**Task item**
Lines from the material below that hold the string "landing" are what is needed; copy each of them.
- - - - - - -
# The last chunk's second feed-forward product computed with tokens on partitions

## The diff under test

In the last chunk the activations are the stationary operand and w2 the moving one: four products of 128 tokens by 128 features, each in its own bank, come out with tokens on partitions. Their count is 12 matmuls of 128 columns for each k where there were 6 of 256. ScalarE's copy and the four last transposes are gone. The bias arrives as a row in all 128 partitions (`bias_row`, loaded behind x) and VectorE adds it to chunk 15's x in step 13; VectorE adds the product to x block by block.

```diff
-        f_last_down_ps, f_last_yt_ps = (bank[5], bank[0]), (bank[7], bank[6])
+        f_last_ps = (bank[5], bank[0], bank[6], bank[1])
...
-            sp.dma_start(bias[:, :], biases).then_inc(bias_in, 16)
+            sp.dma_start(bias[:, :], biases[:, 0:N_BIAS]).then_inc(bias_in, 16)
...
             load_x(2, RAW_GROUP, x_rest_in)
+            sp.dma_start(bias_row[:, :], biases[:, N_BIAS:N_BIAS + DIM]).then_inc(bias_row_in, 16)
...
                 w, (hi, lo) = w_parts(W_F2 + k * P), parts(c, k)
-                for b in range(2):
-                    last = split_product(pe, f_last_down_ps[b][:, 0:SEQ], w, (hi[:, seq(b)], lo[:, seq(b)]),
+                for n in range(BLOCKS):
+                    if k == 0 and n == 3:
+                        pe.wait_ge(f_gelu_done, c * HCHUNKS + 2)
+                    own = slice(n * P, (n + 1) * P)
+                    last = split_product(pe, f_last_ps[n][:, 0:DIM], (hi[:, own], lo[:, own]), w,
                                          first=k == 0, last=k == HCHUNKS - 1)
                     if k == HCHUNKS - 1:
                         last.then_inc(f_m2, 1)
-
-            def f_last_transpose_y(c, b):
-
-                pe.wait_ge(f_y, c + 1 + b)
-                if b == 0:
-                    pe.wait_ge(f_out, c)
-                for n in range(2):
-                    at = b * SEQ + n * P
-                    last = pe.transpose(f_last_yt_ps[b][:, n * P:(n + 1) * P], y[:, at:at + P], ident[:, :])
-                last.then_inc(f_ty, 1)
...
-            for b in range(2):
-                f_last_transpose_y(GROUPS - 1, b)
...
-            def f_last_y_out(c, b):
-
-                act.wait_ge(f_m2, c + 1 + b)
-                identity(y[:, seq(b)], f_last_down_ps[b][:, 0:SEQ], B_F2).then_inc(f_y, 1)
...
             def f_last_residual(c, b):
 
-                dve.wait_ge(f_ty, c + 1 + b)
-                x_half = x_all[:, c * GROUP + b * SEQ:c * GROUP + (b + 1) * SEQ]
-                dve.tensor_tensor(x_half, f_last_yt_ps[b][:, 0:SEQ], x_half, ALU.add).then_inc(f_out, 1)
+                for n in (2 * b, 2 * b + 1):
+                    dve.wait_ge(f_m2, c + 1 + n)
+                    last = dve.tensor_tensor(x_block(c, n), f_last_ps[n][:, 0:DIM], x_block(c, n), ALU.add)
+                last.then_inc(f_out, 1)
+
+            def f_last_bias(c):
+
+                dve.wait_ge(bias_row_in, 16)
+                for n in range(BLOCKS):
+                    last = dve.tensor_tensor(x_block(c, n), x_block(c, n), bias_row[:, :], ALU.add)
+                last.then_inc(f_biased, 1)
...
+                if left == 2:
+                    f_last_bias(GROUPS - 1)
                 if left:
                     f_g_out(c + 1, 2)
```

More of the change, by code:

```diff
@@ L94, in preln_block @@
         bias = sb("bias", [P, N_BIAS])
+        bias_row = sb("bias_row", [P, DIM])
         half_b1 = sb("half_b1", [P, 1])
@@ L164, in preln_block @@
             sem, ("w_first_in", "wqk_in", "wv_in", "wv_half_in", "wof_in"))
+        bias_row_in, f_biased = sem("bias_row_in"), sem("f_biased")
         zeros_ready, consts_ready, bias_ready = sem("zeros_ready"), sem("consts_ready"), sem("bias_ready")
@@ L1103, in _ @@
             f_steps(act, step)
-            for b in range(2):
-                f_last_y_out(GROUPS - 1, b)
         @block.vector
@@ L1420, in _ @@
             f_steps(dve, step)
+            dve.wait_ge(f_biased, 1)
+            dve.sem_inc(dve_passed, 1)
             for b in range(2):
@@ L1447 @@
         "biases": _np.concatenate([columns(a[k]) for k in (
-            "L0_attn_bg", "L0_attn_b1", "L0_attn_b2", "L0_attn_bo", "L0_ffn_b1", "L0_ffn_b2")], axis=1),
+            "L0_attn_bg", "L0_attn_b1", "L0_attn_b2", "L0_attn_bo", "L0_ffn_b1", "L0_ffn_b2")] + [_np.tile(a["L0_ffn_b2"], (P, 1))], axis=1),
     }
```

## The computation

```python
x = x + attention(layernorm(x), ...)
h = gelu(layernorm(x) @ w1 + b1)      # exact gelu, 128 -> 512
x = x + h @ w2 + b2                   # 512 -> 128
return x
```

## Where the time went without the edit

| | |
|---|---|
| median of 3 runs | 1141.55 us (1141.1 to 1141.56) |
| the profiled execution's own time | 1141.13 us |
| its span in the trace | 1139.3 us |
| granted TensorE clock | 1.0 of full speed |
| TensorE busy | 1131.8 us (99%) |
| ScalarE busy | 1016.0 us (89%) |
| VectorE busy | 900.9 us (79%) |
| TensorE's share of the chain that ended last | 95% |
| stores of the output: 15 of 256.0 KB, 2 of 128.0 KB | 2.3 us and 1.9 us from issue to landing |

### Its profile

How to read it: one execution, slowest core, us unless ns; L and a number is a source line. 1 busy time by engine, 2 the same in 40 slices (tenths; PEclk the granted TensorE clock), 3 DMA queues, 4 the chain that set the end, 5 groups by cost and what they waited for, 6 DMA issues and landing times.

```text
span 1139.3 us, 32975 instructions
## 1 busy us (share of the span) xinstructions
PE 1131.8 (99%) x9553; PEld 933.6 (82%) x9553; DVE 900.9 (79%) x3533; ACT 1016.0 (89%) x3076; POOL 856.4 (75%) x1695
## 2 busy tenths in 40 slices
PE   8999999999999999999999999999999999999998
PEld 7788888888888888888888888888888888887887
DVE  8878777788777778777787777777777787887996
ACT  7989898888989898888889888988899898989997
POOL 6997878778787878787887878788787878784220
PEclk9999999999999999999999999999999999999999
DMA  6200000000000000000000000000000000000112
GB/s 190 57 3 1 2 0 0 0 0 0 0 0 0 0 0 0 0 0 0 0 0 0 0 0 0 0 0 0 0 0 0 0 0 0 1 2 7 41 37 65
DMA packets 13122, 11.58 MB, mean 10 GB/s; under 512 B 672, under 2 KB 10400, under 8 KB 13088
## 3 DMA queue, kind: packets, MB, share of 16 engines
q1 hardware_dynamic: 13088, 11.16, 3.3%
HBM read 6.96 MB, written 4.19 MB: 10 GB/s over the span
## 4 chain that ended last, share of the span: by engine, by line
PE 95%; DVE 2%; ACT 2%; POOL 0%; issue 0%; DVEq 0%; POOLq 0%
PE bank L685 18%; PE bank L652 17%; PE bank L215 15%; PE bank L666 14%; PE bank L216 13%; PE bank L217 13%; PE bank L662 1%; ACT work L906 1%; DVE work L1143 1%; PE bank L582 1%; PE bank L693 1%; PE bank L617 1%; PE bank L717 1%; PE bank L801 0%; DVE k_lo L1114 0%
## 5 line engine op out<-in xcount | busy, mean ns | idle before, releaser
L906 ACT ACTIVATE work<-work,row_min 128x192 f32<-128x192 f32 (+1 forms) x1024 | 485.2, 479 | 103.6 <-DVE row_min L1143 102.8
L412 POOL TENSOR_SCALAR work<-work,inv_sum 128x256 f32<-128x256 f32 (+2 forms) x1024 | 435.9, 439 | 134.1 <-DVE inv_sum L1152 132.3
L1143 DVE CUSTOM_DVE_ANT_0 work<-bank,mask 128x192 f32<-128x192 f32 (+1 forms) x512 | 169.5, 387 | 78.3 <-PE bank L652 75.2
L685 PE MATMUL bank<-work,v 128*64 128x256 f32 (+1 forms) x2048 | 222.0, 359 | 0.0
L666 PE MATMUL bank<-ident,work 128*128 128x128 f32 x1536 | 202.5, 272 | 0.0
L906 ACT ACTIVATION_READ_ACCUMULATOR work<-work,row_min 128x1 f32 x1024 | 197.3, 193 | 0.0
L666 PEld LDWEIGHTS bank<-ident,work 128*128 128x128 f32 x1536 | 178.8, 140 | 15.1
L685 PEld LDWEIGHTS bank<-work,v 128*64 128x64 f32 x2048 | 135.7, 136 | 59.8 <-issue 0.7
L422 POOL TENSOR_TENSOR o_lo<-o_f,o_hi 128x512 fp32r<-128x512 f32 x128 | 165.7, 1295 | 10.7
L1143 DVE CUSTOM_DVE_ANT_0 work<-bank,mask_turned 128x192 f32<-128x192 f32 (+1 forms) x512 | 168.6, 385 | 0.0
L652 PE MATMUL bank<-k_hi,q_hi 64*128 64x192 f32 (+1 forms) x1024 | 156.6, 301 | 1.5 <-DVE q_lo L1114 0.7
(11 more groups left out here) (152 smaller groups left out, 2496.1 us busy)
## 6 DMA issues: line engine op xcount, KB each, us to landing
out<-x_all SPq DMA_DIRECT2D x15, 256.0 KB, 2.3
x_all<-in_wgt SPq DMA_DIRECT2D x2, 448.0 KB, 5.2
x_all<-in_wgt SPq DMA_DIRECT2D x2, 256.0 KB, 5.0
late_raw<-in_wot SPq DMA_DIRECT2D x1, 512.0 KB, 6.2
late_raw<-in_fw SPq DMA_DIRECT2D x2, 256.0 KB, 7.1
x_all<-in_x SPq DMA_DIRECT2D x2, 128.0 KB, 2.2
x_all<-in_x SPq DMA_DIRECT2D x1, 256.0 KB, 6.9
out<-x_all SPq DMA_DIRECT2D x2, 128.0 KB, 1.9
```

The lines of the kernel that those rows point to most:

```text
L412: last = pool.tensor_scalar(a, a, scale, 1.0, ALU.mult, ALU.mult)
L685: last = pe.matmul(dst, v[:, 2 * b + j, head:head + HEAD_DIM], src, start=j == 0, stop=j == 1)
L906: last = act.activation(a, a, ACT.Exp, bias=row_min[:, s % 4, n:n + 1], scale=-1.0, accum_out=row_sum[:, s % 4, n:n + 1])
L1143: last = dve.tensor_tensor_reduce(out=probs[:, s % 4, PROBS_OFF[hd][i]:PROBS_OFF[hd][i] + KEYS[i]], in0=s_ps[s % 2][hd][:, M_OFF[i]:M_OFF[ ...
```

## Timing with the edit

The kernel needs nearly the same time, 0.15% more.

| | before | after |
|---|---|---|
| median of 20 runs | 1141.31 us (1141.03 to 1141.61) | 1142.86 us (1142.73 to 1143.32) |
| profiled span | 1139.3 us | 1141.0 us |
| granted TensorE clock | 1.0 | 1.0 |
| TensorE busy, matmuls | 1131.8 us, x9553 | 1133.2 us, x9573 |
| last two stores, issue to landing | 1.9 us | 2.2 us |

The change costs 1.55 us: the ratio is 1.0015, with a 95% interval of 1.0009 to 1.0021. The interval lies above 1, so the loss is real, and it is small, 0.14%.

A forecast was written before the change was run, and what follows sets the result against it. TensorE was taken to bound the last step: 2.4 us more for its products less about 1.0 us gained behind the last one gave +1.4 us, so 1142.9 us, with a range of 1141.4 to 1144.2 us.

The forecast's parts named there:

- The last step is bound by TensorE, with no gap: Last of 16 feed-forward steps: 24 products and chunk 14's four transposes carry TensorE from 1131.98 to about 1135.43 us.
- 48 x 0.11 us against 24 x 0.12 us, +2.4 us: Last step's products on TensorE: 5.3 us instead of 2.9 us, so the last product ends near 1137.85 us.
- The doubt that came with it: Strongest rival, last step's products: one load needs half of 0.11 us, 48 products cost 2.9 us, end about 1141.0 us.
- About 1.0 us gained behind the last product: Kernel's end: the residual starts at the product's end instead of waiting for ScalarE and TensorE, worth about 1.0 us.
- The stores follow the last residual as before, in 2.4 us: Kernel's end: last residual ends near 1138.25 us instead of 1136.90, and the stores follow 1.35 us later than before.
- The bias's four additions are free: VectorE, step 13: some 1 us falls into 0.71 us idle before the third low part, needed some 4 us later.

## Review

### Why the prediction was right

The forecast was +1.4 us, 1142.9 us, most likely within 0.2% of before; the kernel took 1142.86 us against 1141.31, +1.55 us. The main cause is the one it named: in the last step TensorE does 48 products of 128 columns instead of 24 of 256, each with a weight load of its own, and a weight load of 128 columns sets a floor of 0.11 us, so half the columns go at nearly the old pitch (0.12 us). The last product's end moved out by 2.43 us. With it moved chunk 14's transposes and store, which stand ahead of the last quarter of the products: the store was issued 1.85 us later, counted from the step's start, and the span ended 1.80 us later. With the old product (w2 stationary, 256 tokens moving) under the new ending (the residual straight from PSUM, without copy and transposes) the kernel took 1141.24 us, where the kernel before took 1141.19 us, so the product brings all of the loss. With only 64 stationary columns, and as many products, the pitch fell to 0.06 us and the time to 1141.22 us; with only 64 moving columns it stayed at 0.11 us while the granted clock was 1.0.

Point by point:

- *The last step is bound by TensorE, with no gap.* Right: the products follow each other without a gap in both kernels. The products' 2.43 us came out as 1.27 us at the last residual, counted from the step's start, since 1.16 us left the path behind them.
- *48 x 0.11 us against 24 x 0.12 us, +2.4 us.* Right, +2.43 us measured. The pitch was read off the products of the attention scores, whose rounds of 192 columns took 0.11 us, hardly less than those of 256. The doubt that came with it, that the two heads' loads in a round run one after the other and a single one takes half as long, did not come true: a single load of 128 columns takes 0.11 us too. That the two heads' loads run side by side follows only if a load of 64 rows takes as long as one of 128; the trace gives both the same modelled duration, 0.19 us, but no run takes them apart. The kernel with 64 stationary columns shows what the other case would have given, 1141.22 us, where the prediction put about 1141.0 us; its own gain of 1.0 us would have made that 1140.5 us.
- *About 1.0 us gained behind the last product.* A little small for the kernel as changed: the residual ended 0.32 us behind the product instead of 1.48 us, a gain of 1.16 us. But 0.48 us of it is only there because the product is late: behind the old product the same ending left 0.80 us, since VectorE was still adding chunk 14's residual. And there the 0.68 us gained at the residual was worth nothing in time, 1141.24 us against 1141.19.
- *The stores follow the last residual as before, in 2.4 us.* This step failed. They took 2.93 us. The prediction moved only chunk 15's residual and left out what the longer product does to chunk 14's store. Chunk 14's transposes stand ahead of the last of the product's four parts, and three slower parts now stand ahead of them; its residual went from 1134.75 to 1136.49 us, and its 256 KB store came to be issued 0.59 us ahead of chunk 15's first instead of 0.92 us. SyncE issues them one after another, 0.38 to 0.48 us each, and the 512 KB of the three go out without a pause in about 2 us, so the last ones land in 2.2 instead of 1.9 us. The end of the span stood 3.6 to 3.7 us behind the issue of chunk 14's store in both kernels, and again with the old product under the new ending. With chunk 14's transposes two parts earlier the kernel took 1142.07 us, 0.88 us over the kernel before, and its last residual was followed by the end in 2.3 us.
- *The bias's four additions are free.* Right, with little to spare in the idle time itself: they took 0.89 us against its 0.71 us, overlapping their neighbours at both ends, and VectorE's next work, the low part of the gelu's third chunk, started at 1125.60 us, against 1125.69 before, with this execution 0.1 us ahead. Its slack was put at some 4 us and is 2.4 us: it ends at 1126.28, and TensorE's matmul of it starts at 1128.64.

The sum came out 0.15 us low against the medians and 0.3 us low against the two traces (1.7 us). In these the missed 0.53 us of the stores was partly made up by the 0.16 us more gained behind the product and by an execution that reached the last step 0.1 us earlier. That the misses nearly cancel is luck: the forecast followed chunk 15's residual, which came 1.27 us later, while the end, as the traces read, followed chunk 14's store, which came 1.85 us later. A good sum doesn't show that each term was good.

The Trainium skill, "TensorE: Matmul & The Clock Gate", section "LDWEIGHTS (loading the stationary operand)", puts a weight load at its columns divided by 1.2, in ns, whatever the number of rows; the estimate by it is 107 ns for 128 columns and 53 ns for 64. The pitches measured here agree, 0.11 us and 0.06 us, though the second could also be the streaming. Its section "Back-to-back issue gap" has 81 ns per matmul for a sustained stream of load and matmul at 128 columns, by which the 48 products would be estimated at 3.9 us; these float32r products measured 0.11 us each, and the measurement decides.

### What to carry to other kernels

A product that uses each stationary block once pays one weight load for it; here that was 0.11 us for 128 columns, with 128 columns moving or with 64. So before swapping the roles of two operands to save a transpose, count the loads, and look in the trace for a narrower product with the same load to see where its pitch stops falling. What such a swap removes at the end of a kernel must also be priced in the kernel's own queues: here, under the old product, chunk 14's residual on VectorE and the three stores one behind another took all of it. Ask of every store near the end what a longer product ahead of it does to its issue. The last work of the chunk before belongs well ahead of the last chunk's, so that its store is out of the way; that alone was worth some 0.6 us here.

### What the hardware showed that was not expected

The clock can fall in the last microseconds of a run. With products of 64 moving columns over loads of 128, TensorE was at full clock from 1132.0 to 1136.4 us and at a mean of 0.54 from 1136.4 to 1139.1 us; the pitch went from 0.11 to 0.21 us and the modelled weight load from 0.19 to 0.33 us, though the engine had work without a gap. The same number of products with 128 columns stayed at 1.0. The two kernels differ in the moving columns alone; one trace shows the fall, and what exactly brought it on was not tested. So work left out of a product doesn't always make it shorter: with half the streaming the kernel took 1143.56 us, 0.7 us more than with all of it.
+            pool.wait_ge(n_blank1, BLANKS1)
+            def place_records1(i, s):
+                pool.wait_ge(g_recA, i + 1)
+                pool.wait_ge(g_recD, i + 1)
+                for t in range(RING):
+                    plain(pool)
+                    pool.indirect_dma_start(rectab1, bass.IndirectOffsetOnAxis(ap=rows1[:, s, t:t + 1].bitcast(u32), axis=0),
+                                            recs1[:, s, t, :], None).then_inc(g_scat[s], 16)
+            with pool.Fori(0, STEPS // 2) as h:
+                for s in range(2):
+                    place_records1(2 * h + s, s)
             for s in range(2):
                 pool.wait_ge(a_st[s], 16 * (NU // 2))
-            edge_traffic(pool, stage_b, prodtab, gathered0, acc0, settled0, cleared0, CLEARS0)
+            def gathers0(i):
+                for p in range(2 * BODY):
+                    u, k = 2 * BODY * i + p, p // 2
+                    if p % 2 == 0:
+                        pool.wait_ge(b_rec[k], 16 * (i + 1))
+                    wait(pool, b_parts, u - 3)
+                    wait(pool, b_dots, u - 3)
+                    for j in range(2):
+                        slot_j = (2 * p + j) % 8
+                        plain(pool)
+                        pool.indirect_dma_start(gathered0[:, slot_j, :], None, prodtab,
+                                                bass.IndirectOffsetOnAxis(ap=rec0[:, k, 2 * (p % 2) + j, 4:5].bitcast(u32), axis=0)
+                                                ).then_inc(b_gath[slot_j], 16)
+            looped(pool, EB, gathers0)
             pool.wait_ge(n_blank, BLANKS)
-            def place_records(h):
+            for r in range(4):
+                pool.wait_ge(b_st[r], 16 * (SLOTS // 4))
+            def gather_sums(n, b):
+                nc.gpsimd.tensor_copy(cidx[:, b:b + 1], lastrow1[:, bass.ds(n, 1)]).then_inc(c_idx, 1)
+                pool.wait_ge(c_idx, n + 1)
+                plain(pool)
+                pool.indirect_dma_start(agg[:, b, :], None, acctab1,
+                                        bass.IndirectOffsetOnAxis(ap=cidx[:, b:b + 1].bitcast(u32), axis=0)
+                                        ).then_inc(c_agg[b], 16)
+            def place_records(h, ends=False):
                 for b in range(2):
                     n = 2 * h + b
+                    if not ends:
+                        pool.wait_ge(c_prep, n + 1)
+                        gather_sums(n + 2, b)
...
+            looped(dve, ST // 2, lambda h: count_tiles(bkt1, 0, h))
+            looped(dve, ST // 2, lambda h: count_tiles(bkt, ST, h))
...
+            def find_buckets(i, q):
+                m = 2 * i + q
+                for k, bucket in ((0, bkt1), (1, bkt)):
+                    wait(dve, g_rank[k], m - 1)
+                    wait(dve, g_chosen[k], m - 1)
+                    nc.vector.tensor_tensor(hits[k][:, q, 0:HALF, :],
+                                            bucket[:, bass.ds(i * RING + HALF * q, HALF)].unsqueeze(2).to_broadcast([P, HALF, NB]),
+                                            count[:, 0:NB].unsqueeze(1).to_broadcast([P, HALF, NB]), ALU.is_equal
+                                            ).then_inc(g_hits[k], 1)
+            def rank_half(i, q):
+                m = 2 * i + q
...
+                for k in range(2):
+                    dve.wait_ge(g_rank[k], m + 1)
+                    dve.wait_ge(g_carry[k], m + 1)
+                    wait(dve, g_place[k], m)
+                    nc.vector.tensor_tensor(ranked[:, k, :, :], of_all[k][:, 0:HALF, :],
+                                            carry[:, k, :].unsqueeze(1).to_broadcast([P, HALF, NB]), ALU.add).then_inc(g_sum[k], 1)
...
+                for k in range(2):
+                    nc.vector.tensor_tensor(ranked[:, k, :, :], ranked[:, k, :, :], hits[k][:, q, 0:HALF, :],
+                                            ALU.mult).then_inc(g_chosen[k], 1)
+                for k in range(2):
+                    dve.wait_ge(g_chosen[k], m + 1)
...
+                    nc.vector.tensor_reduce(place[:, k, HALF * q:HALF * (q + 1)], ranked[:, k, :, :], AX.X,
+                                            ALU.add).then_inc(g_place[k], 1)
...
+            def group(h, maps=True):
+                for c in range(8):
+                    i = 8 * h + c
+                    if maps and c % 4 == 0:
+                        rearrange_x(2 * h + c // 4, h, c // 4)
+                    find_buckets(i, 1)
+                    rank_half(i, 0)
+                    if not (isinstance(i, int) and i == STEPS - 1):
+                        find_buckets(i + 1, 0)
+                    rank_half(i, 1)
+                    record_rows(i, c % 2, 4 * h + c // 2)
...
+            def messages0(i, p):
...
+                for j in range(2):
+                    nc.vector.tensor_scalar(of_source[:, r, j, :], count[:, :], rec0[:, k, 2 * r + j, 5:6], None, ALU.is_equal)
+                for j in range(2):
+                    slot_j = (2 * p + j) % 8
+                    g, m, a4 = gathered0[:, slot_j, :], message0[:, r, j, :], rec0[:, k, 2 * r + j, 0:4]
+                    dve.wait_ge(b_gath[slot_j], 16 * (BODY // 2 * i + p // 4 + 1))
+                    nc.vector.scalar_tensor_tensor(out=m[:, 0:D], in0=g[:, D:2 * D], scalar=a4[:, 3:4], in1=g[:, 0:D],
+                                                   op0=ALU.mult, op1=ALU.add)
- - - - - - -
**Response area**
| stores of the output: 15 of 256.0 KB, 2 of 128.0 KB | 2.3 us and 1.9 us from issue to landing |
How to read it: one execution, slowest core, us unless ns; L and a number is a source line. 1 busy time by engine, 2 the same in 40 slices (tenths; PEclk the granted TensorE clock), 3 DMA queues, 4 the chain that set the end, 5 groups by cost and what they waited for, 6 DMA issues and landing times.
## 6 DMA issues: line engine op xcount, KB each, us to landing
| last two stores, issue to landing | 1.9 us | 2.2 us |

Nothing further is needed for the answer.